Run on a simulated Cortex-M target:

backends/arm/scripts/run_fvp.sh --elf=build/arm_executor_runner --target=ethos-u55-128

For a complete end-to-end walkthrough including dataset setup, calibration, and result validation, see the Cortex-M MobileNetV2 notebook.

Testing with Bundled I/O#

The tutorial above produces a plain .pte. For programmatic testing, aot_arm_compiler --bundleio instead produces a bundled (.bpte) program that embeds reference inputs and expected outputs; the Cortex-M test runner loads the bundle via semihosting and self-checks its outputs against the embedded references, emitting Test_result: PASS or Test_result: FAIL on the UART.

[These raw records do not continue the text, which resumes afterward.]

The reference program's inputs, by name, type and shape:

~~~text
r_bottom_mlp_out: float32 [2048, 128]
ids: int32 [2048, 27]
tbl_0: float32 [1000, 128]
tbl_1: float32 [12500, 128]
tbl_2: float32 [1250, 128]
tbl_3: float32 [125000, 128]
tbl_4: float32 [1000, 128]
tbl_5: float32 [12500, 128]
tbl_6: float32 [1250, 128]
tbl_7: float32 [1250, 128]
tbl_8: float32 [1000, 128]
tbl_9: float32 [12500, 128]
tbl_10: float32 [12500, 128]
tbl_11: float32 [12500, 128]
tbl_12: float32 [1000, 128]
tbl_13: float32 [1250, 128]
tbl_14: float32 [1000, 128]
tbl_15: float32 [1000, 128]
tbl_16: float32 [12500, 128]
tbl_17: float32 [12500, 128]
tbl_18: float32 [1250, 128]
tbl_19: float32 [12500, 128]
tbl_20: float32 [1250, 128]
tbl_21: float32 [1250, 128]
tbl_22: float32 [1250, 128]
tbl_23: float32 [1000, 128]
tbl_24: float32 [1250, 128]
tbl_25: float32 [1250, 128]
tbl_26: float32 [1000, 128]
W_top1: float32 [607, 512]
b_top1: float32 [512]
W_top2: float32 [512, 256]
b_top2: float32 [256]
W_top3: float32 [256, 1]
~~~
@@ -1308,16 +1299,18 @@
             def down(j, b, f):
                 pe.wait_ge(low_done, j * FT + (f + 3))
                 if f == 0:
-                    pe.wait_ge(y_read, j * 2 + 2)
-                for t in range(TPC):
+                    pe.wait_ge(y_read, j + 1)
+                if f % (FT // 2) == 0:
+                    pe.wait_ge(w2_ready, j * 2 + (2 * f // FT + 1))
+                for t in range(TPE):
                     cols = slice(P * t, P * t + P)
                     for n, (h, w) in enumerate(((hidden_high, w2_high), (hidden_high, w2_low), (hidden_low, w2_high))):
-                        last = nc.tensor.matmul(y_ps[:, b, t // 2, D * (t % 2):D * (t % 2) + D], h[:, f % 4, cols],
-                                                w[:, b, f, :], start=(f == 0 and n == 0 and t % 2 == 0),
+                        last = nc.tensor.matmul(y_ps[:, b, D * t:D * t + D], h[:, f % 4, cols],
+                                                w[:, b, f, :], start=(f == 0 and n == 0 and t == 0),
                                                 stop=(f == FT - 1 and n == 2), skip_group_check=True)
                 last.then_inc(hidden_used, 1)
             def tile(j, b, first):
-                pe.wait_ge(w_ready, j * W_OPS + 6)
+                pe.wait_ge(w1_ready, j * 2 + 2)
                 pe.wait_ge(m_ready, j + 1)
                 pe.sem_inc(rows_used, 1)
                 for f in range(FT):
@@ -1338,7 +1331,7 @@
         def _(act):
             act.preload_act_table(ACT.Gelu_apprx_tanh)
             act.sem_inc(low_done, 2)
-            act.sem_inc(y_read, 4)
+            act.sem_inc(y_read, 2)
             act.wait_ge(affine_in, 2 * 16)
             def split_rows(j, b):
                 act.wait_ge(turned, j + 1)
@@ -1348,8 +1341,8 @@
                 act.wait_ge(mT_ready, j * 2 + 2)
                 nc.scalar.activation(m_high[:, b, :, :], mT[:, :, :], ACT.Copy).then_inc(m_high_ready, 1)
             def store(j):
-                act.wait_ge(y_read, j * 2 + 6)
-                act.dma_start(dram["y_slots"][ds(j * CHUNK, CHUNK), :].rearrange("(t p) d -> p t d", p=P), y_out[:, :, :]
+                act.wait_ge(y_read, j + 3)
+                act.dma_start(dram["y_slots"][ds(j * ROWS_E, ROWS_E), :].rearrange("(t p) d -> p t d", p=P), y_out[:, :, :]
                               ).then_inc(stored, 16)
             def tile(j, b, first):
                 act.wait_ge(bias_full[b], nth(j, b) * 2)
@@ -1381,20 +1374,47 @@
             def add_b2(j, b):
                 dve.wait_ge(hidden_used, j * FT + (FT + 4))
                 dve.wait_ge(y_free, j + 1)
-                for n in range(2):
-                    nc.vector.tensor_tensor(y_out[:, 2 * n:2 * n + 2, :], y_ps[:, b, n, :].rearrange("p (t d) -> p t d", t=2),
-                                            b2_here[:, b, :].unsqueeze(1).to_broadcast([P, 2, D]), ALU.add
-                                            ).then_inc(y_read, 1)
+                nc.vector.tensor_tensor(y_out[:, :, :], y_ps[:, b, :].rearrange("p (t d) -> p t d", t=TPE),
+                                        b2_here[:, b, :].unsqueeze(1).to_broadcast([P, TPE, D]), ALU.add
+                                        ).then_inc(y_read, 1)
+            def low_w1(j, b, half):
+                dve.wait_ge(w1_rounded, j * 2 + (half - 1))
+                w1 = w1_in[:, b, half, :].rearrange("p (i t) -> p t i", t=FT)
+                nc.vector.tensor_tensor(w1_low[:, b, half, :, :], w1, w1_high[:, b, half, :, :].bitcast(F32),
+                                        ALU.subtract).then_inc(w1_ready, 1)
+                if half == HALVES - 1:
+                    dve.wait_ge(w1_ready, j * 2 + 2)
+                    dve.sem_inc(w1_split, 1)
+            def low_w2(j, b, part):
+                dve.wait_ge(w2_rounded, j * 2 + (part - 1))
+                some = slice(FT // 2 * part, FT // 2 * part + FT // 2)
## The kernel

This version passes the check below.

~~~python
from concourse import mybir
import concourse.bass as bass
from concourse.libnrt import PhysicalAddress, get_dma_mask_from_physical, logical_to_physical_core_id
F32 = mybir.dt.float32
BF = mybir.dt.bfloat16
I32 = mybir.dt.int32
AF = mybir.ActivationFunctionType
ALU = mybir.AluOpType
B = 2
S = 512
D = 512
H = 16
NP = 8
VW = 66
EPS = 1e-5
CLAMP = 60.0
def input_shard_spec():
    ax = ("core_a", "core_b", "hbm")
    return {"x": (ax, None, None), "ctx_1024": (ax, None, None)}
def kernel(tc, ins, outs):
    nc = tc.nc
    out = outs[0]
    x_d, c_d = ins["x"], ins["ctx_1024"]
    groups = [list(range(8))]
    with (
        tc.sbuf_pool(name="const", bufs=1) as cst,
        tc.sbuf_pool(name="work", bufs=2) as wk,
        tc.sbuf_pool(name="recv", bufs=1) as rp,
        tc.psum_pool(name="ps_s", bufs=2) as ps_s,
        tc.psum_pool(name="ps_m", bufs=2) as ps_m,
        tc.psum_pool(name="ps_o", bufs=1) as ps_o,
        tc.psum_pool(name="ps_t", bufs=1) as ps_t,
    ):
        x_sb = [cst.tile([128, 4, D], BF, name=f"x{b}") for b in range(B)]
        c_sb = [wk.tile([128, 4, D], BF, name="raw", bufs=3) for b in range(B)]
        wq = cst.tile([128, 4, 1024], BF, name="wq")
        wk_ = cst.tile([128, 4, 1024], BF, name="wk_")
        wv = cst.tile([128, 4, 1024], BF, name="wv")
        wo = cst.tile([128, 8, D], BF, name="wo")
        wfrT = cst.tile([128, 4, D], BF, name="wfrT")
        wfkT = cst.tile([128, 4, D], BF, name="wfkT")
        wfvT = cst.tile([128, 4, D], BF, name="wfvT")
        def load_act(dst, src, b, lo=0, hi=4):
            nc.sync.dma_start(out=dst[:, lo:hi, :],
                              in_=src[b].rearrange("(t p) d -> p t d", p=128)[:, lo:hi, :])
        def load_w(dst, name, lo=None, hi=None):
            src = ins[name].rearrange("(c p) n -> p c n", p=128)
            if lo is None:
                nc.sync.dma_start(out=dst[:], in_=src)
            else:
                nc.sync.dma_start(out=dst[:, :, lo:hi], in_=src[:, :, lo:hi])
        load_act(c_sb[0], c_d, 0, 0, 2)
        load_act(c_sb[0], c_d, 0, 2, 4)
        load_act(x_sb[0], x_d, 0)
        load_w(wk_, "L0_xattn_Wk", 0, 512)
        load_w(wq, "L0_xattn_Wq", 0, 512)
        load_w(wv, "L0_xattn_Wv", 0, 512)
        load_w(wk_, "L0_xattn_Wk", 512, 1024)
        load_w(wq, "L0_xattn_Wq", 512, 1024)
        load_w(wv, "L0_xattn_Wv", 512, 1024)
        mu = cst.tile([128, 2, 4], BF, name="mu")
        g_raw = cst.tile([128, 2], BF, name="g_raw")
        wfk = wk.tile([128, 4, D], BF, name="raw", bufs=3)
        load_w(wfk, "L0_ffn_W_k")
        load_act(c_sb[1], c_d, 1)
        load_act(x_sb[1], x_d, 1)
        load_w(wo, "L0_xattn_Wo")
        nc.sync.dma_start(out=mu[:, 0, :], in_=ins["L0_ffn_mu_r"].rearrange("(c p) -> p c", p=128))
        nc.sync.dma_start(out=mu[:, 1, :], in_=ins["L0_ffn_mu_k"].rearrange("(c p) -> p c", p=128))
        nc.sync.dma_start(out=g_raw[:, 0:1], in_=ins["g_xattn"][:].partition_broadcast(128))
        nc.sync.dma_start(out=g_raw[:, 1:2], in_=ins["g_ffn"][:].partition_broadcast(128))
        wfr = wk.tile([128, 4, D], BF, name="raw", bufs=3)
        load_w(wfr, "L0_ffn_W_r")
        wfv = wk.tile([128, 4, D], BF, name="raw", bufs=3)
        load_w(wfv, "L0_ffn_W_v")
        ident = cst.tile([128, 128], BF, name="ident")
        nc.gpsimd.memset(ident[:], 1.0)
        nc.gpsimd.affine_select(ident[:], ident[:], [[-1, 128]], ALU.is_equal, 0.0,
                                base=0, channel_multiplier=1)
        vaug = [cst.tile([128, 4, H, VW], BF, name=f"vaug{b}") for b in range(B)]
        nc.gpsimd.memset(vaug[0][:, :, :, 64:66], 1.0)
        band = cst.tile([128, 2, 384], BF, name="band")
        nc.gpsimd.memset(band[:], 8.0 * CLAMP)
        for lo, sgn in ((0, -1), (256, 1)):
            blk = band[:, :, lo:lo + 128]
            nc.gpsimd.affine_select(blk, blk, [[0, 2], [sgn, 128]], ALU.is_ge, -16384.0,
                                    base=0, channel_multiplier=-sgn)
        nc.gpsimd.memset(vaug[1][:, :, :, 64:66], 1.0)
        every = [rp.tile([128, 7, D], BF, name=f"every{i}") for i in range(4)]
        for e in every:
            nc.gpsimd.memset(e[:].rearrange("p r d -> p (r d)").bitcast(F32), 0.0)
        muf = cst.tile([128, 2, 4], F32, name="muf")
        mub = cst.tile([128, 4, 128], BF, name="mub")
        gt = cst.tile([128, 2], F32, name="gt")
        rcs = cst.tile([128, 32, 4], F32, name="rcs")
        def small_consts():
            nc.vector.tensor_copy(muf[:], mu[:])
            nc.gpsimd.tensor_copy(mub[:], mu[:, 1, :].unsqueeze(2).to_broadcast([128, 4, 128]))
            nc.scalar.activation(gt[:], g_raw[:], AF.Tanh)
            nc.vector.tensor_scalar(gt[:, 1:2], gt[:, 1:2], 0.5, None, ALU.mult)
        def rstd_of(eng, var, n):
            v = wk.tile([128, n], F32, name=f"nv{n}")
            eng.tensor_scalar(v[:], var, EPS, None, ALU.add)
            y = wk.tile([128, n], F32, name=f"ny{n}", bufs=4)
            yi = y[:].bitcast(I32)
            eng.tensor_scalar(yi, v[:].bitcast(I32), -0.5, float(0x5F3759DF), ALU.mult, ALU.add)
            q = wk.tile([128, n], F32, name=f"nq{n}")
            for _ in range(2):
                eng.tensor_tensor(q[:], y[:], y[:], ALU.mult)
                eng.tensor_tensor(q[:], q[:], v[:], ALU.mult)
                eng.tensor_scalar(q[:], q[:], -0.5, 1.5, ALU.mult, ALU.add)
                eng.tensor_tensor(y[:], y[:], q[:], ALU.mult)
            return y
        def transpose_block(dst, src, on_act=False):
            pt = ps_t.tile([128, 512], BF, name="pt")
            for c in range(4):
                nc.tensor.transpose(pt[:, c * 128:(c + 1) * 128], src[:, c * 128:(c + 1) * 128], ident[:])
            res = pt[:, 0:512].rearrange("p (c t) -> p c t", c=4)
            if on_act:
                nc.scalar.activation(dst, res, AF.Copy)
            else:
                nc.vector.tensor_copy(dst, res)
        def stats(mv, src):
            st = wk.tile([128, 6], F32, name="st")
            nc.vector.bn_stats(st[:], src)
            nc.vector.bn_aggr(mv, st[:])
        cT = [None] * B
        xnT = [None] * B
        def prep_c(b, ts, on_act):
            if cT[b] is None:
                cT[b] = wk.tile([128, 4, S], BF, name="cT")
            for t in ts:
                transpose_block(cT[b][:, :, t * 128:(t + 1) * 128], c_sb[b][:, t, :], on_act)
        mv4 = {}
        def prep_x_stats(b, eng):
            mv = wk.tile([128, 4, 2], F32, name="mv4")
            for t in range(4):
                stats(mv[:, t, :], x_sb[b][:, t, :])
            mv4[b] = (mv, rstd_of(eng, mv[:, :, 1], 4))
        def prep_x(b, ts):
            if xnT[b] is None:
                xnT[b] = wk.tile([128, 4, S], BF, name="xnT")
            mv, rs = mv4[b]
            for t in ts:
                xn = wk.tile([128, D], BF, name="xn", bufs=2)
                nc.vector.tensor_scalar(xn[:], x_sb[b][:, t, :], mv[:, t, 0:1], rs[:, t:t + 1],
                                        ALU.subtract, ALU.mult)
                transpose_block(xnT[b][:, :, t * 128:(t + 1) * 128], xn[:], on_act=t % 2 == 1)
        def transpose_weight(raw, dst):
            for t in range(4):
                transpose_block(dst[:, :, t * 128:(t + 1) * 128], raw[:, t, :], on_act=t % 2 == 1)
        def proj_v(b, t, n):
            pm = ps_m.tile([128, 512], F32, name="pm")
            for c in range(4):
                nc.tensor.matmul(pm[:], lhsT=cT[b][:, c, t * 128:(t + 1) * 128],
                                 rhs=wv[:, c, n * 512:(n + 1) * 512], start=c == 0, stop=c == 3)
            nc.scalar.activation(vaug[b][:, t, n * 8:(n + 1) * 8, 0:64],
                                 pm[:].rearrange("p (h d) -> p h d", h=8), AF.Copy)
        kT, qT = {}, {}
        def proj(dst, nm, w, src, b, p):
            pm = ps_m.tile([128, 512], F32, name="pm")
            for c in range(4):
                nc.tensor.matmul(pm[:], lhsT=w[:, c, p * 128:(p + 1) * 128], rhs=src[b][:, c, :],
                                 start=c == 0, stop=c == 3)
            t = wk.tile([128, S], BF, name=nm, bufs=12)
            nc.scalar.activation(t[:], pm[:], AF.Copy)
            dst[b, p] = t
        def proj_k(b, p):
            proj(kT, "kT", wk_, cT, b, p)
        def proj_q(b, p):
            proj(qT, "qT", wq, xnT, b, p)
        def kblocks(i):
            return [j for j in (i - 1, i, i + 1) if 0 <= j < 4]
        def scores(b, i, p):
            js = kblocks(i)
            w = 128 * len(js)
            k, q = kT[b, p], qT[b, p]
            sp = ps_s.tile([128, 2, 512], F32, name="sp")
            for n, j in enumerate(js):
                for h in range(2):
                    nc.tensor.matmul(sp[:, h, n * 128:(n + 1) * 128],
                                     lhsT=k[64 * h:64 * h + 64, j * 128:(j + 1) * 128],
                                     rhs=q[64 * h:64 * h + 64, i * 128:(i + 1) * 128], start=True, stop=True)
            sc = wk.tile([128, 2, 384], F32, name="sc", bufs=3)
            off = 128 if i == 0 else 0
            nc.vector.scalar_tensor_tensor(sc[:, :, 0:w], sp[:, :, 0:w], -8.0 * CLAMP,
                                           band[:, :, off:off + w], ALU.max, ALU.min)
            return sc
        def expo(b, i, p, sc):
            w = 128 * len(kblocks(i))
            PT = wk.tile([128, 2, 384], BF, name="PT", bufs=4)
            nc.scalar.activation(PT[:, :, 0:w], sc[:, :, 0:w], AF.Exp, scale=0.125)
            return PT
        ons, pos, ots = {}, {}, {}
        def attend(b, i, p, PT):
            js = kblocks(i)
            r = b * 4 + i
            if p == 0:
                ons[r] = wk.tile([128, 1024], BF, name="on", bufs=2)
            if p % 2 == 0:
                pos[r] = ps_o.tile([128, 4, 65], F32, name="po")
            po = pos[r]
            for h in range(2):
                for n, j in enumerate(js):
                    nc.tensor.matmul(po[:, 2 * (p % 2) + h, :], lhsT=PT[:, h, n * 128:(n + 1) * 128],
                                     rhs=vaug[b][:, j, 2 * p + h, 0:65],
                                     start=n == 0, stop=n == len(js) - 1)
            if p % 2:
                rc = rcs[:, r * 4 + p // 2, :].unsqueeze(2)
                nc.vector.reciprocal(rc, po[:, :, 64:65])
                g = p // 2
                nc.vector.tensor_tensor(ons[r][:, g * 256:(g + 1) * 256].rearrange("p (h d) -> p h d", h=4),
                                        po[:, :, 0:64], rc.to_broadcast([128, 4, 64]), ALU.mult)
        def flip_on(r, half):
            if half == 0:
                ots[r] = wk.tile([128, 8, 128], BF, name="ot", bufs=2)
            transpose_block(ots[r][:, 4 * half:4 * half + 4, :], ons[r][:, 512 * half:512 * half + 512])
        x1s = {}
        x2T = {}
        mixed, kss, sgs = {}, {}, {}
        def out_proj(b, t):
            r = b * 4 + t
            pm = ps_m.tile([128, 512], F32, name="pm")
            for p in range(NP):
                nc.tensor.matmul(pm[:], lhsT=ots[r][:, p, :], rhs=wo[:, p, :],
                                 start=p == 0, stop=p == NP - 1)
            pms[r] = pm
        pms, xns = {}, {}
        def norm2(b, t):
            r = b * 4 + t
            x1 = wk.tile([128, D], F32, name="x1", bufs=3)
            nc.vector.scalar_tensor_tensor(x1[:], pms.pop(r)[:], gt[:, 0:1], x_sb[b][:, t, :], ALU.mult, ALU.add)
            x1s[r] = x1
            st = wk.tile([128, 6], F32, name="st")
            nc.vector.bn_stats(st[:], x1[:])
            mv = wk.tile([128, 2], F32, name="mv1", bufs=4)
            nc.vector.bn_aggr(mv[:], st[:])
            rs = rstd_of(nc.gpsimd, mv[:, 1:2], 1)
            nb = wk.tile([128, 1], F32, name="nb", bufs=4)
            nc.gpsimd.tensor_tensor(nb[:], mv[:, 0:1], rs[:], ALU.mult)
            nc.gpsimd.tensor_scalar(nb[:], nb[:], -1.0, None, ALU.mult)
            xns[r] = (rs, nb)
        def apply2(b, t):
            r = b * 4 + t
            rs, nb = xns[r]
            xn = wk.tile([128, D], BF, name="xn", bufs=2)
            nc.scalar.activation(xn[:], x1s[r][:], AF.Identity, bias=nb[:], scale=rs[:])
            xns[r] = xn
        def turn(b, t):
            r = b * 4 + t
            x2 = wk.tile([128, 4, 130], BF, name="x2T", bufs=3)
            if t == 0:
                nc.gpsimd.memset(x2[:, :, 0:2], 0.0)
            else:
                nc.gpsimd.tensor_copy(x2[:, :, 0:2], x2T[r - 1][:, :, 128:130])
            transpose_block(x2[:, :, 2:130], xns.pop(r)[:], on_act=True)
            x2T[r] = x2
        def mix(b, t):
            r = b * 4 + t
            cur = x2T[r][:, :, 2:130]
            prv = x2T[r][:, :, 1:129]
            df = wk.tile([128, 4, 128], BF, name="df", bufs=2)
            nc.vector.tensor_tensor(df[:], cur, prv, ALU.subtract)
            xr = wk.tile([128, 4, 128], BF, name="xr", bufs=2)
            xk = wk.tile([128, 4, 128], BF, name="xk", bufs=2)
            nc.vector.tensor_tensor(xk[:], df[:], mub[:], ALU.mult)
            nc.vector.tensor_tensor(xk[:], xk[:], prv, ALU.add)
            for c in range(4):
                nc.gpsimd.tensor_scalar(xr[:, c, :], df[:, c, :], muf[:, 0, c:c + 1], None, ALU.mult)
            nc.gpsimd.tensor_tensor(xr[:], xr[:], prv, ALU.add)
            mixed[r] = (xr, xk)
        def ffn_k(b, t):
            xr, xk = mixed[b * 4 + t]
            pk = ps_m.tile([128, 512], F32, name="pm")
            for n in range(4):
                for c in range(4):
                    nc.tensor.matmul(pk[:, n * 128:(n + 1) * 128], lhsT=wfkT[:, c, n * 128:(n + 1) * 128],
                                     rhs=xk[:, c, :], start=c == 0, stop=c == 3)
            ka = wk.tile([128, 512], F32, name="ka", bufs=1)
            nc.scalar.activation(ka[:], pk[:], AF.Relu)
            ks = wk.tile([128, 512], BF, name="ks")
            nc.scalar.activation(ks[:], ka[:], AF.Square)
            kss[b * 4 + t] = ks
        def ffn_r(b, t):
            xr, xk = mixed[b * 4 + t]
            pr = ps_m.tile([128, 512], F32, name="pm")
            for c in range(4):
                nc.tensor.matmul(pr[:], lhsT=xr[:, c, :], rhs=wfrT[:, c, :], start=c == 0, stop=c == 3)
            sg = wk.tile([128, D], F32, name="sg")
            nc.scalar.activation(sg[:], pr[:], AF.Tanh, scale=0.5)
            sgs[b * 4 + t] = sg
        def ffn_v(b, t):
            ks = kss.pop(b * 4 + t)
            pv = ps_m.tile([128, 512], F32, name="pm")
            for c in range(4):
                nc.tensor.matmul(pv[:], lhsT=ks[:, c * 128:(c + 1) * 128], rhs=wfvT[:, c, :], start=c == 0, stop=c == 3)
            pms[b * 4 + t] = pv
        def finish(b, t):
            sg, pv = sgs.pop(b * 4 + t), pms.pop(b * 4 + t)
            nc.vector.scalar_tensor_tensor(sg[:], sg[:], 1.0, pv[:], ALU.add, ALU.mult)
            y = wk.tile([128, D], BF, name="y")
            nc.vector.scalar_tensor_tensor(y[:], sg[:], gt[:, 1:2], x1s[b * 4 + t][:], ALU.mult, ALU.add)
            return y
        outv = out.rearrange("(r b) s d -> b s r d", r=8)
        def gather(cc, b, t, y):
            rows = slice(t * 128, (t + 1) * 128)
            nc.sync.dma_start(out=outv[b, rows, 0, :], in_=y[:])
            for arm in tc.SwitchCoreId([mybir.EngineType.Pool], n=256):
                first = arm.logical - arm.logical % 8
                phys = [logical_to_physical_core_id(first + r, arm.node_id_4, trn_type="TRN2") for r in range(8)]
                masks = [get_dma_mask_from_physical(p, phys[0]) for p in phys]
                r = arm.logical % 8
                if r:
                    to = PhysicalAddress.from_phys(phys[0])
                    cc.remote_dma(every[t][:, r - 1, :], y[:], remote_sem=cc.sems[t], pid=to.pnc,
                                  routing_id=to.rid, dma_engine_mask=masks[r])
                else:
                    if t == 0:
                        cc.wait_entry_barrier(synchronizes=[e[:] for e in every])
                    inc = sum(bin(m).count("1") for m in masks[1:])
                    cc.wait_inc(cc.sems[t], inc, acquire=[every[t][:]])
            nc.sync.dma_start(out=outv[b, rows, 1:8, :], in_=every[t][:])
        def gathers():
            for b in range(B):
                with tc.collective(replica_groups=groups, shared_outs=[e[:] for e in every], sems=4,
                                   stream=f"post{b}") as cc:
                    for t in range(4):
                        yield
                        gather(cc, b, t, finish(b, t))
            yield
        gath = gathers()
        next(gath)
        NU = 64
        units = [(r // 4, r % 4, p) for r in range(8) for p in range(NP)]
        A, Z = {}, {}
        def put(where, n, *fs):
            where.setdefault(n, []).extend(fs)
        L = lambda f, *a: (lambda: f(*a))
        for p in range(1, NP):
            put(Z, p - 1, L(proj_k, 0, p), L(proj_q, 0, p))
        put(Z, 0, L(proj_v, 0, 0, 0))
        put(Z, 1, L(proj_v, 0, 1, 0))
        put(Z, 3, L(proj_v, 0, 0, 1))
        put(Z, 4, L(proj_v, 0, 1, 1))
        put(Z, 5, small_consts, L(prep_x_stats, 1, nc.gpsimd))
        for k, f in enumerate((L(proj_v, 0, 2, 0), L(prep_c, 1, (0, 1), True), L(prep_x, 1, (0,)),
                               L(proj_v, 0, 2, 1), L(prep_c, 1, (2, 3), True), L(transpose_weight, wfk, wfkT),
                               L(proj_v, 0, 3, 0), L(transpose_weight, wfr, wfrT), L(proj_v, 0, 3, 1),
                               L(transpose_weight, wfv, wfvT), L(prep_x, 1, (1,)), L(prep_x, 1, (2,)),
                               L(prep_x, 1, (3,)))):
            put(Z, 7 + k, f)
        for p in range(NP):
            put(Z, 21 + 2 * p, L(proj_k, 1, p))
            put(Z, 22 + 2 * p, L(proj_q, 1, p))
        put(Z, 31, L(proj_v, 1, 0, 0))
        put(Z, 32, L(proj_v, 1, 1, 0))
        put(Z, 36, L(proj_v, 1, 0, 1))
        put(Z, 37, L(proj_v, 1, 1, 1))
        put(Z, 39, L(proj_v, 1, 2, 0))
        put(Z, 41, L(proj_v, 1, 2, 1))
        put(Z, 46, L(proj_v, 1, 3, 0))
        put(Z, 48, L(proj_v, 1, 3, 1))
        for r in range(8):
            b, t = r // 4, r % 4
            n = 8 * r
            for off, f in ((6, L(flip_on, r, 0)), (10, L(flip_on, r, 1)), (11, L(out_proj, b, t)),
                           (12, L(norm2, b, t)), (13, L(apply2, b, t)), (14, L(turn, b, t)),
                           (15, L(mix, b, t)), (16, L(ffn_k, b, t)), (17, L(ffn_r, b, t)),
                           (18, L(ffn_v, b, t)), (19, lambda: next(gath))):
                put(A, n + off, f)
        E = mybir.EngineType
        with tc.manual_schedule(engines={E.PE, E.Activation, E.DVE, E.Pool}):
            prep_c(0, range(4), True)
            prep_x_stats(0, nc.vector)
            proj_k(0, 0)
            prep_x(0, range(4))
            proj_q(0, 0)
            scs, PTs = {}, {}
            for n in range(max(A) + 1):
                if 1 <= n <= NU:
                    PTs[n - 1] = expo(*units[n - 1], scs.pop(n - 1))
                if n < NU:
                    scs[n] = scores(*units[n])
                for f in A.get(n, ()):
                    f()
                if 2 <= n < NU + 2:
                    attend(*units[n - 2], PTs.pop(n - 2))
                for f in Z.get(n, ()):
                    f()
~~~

The driver for this flow is examples/arm/run.sh, which exports the model, builds the Cortex-M test runner, launches the Corstone-300 FVP with semihosting enabled, and checks the bundled output. Run it from the ExecuTorch repo root after ./install_executorch.sh:

# One-time: install the Arm toolchain + FVP.
examples/arm/setup.sh --i-agree-to-the-contained-eula
source examples/arm/arm-scratch/setup_path.sh

# Per model: export, build, and run on the FVP in one step.
# (Quantization is the default for the cortex-m55+int8 target.)
examples/arm/run.sh \
    --model_name=<model> \
    --target=cortex-m55+int8 \
    --bundleio

Replace <model> with any of the validated-model names in the table below. Without --calibration_data, calibration falls back to the model’s get_example_inputs() (random data) — enough for bundled-I/O numerical parity, but not for task-accuracy claims. On Test_result: FAIL, inspect the FVP UART log for the per-tensor diff; supplying a representative calibration dataset via --calibration_data=<dir> often resolves mismatches caused by random-input calibration.

Important

Bundled I/O checks INT8 numerical parity between the exported .bpte and the eager-mode quantized model on reference inputs; it does not validate task accuracy (VWW / KWS / ImageNet).

Validated Models#

The following models are exported, INT8 quantized, lowered, and validated end-to-end on the Corstone-300 FVP:

Model	Task	Input shape	Source	Test
`mv2`	Image classification	`1x3x224x224`	`examples/models/mobilenet_v2/`	`backends/cortex_m/test/models/test_mobilenet_v2.py`
`mv3`	Image classification	`1x3x224x224`	`examples/models/mobilenet_v3/`	`backends/cortex_m/test/models/test_mobilenet_v3.py`
`ds_cnn`	Keyword spotting (MLPerf Tiny)	`1x1x49x10`	`examples/models/mlperf_tiny/ds_cnn.py`	`backends/cortex_m/test/models/test_ds_cnn.py`
`mobilenet_v1_025`	Visual Wake Words (MLPerf Tiny)	`1x3x96x96`	`examples/models/mlperf_tiny/mobilenet_v1_025.py`	`backends/cortex_m/test/models/test_mobilenet_v1_025.py`
`resnet8`	Image classification (MLPerf Tiny)	`1x3x32x32`	`examples/models/mlperf_tiny/resnet8.py`	`backends/cortex_m/test/models/test_resnet8.py`
`deep_autoencoder`	Anomaly detection (MLPerf Tiny)	`1x640`	`examples/models/mlperf_tiny/deep_autoencoder.py`	`backends/cortex_m/test/models/test_deep_autoencoder.py`